Four years was the sentence handed down against the owner of a California trucking school following his guilty plea for defrauding the Department of Veterans Affairs.
In an announcement of the sentencing Monday, the office of the U.S. Attorney for Central California described the actions of Emmit Marshall as a “sophisticated scheme.” It went on for roughly four years.
Marshall pleaded guilty last year to five counts of wire fraud.
Sentencing was delayed for several reasons, including Marshall’s cooperation in the case against AST Vice President Robert Waggoner. Waggoner also ultimately pleaded guilty and faces sentencing next March.
In addition to the 48 months he was sentenced to, Marshall was ordered to pay $4.1 million in restitution.
Marshall is the owner of the Alliance School of Trucking in Chatsworth, California, about 35 miles northwest of downtown Los Angeles.
According to the U.S. attorney’s office, in a statement released last year at the time of Marshall’s guilty plea, Marshall and Waggoner “recruited eligible veterans to take trucking classes paid under the Post-0/11 GI Bill.” AST was certified to teach several classes including a 160-hour safety class and a 600-hour “Select Driver Development Program.”
The VA would pay their remittance directly to the school, as well as paying some level of housing allowances and supplies required by the school. “Marshall admitted that Waggoner and another individual recruited eligible veterans to enroll at AST by telling the veterans they could collect housing and other fees from the VA without attending the programs,” the US. attorney’s office said last year in describing the scheme.
The two men created fake enrollment certifications for these veterans who had been recruited with no intention of actually attending any classes. They also created files for the students with “bogus documents.” The original indictment, filed back in 2015, says Marshall and Waggoner instructed the veterans, if asked, to tell auditors that they did attend class when in fact they had not.

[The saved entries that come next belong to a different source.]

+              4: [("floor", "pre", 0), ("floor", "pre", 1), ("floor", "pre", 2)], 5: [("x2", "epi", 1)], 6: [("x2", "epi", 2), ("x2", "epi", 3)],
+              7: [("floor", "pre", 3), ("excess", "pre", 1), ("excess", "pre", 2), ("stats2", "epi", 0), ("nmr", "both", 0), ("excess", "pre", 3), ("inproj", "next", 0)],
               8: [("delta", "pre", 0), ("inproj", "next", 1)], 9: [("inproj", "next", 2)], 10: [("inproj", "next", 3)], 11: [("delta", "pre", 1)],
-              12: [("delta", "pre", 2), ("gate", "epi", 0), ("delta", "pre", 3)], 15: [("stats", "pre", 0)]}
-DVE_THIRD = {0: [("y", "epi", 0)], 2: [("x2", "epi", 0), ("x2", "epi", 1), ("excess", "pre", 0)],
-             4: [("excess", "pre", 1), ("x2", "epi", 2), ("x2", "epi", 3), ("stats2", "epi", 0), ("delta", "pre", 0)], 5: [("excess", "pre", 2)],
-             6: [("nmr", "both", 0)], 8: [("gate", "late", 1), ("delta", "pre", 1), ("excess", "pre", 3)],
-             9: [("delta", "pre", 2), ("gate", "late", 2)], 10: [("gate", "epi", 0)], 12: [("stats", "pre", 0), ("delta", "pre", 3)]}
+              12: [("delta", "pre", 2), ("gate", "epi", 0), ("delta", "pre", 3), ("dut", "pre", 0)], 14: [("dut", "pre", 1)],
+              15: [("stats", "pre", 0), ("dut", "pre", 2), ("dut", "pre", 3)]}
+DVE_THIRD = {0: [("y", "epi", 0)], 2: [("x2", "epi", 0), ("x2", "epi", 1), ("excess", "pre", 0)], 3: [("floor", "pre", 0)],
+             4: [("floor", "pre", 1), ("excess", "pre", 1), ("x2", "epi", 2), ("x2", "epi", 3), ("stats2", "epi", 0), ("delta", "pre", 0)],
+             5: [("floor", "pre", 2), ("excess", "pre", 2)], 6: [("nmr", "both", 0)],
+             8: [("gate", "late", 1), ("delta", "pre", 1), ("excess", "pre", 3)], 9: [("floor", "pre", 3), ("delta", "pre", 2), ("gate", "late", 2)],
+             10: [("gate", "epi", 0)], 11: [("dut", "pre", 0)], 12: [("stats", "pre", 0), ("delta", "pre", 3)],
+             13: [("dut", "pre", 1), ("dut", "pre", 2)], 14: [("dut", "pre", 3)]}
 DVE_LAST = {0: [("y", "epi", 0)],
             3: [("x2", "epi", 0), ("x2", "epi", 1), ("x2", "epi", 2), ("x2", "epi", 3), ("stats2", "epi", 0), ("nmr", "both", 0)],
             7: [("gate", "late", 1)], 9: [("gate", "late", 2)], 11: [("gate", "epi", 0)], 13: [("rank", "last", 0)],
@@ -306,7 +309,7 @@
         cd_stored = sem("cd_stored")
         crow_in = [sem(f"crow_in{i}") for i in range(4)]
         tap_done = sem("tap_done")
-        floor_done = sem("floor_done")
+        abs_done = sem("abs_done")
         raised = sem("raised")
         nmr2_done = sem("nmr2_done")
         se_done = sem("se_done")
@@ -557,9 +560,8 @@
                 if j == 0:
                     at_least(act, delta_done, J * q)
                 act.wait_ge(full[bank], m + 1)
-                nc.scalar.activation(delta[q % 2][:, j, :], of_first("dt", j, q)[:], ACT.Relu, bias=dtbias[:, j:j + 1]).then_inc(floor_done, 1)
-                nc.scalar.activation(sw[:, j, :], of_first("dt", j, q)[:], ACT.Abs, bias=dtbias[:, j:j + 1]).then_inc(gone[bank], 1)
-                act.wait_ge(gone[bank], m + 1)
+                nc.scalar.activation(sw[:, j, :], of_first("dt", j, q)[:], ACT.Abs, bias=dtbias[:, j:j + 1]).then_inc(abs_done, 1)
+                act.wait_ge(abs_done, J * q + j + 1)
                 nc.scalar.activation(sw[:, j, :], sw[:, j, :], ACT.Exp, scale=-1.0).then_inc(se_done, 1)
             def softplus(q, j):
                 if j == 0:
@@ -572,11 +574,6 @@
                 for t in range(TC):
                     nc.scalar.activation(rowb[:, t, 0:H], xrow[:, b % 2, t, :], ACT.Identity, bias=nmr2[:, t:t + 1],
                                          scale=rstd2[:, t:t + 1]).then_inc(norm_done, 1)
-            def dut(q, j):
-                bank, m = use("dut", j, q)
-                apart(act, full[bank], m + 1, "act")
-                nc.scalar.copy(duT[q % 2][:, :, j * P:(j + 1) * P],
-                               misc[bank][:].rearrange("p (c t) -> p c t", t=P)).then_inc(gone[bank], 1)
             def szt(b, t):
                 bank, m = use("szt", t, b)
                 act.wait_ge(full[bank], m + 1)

The amounts in question ran into the millions. Between the end of 2011 and April 2015, the VA paid approximately $4.2 million in various fees to AST.
The U.S. attorney quoted the prosecutors’ sentencing memorandum about what became of the funds. “[Marshall] profited most from this conduct, pocketing nearly $1 million himself, which he used for jewelry, a cruise, a trip to Hawaii, property taxes on his Woodland Hills residence, purchase of a Ford F-150 and purchase of semi-tractor trailers for a new business,” they wrote.